Bitcoin’s Fair Launch Makes It An Apex Form Of Property – Bitcoin Magazine


Unlike other cryptocurrencies, bitcoin was not premined and is in unique regulatory position to serve as property for institutions and individuals.
Bitcoin is the world's most secure and most decentralized cryptocurrency — but its fair launch is perhaps one of the most poorly-understood aspects of its history and one of the things that makes it so decentralized and unique.
Many altcoins will typically use a launch mechanism called "premining," which is the creation of a quantity of blockchain-based tokens or coins prior to a cryptocurrency being made public. This is common practice in the world of centralized venture capital projects and initial coin offerings (ICOs).
Bitcoin's launch was not premined, and its pseudonymous creator, Satoshi Nakamoto, orchestrated a carefully-planned release that was instrumental to bitcoin being seen as a commodity in the eyes of regulators. The U.S. Commodity Futures Trading Commission (CFTC) has even published a brochure on Bitcoin, which states that it is a regulated commodity.

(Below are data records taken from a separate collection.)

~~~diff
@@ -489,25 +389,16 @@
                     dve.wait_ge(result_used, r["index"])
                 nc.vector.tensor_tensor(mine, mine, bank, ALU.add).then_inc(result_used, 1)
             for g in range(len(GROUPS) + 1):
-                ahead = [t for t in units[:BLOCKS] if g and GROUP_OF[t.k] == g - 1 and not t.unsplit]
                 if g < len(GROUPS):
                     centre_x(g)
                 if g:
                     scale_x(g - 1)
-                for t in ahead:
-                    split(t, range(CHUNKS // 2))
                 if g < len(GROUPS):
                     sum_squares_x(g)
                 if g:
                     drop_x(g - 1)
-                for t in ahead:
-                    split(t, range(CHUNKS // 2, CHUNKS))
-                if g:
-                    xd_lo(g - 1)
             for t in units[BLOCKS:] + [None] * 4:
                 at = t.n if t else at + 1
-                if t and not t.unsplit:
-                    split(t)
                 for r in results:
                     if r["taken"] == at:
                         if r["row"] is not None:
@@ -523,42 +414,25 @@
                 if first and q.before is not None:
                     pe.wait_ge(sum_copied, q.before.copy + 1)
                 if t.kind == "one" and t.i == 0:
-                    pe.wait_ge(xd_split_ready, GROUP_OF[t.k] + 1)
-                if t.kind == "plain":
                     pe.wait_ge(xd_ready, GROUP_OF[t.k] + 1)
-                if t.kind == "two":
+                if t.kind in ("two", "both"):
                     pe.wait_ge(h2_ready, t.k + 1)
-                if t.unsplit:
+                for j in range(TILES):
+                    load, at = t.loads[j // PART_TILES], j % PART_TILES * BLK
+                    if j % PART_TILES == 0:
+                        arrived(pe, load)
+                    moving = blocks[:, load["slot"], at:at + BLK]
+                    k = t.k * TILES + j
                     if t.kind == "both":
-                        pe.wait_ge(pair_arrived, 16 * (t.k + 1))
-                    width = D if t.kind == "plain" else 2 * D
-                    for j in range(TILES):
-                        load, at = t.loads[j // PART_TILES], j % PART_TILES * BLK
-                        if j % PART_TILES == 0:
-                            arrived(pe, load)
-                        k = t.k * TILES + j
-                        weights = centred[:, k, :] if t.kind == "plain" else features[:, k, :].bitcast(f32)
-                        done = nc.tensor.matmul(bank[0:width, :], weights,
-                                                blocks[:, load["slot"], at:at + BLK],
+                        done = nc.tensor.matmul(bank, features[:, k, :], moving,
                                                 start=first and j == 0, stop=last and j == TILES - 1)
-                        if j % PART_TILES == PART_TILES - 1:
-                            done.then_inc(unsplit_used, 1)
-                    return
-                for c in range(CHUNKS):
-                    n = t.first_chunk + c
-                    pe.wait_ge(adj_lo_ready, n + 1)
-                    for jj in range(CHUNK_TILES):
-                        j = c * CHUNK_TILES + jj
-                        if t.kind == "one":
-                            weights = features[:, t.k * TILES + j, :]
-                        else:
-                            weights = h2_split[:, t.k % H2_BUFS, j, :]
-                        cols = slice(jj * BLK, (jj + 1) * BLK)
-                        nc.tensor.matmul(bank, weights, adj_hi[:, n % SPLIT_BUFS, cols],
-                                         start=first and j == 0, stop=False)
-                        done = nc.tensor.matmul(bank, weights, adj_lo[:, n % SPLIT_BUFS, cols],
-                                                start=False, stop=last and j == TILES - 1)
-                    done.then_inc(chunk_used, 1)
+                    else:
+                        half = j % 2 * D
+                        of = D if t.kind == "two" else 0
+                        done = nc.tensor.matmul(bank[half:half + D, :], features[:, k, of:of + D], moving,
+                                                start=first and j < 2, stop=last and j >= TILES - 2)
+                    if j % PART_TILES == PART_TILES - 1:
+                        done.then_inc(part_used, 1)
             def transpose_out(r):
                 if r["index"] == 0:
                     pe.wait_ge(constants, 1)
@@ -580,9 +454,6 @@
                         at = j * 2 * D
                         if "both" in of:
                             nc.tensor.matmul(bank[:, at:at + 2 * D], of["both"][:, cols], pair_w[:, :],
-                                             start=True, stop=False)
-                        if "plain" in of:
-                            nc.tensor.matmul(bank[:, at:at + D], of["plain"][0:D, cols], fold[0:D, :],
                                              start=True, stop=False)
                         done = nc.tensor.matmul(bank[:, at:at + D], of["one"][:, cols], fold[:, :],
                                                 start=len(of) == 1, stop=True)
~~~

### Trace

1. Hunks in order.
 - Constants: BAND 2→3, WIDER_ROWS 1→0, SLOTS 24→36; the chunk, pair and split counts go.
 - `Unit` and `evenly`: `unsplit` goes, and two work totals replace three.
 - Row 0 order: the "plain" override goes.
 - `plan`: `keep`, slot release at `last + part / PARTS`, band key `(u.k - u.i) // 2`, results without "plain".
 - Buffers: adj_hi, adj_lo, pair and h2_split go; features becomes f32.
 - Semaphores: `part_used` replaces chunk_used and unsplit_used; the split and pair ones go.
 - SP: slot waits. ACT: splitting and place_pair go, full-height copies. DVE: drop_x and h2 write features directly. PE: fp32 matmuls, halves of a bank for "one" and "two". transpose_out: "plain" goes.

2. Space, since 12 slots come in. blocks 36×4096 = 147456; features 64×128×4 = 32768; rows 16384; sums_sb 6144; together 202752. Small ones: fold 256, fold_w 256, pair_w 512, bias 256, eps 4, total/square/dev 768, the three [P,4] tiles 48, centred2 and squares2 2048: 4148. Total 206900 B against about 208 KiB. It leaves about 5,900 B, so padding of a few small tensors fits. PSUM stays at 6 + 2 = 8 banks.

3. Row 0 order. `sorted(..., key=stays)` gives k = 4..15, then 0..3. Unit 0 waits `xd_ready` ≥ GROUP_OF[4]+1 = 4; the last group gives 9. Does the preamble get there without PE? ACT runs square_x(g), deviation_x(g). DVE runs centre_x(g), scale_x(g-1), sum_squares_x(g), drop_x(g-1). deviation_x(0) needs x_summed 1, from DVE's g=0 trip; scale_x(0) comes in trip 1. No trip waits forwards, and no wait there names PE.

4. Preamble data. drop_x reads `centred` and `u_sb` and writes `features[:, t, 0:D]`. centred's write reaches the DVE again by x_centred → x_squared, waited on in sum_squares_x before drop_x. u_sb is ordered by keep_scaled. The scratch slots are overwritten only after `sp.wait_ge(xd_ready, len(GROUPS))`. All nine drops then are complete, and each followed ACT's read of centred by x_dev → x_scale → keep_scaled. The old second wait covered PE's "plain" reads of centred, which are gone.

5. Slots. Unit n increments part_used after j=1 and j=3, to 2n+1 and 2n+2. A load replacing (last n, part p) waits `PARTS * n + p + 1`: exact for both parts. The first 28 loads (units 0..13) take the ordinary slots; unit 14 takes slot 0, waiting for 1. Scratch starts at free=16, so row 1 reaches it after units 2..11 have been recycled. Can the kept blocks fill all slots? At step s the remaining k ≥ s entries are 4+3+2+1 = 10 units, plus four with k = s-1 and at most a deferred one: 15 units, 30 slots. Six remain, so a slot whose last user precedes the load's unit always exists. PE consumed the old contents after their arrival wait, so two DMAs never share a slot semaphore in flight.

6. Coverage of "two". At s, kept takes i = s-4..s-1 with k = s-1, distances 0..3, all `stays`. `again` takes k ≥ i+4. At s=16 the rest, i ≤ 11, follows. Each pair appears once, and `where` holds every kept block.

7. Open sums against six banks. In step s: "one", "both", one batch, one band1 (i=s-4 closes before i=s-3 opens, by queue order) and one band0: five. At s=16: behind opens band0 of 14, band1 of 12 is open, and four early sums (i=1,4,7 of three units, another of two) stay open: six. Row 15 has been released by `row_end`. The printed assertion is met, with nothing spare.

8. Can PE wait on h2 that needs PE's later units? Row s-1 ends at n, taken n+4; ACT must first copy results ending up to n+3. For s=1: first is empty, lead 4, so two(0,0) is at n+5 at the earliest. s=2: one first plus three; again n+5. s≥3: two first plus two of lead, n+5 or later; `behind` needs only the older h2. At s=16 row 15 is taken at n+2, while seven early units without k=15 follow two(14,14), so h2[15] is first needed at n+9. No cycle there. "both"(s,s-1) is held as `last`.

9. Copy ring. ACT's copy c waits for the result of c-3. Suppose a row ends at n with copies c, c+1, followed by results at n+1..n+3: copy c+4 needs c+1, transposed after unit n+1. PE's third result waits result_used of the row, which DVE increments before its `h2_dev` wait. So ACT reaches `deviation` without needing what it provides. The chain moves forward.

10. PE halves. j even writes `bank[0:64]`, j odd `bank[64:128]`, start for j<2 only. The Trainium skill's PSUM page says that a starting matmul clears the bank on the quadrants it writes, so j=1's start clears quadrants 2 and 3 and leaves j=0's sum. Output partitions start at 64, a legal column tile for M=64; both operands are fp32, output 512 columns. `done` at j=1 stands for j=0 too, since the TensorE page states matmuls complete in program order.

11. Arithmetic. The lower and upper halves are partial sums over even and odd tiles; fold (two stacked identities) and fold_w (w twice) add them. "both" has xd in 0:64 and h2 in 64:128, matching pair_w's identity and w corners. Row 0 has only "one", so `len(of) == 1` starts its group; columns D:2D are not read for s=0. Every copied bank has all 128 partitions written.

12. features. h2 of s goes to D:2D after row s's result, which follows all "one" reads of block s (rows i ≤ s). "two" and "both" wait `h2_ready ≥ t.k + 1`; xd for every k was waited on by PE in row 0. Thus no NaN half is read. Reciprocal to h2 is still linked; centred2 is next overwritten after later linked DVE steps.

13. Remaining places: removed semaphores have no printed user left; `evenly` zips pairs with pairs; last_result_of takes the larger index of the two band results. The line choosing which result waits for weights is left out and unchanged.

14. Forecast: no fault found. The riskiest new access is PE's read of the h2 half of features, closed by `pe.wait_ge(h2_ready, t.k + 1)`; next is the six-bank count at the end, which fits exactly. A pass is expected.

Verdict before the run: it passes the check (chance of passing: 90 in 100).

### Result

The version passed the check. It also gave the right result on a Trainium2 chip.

On October 31, 2008, Nakamoto published the Bitcoin white paper on the cypherpunk mailing list. Two months later, on January 3, 2009, Nakamoto mined the genesis block of the Bitcoin network and set in motion a force that would forever change the world. On January 8, 2009, Nakamoto emailed the cypherpunk mailing list, announcing Bitcoin's public release.
To the untrained eye, the genesis block may seem like a premine. However, the 50 bitcoin mined in the genesis block are unspendable due to how the genesis block is expressed in the code. There is no possible way for Nakamoto to make a profit from the genesis block.
BitMEX Research has published analysis on the early mining era of Bitcoin and concludes that while "someone" mined 700,000 coins, and many assume this was Nakamoto, it officially remains unproven that it was they who mined these coins. The individual who did mine this vast amount of bitcoin is popularly referred to as "Patoshi." Patoshi didn't even "fast mine" bitcoin — analysis of the Bitcoin network shows that Patoshi actually throttled down their miners and it suggests that his miner intentionally shut itself off for five minutes after mining a block.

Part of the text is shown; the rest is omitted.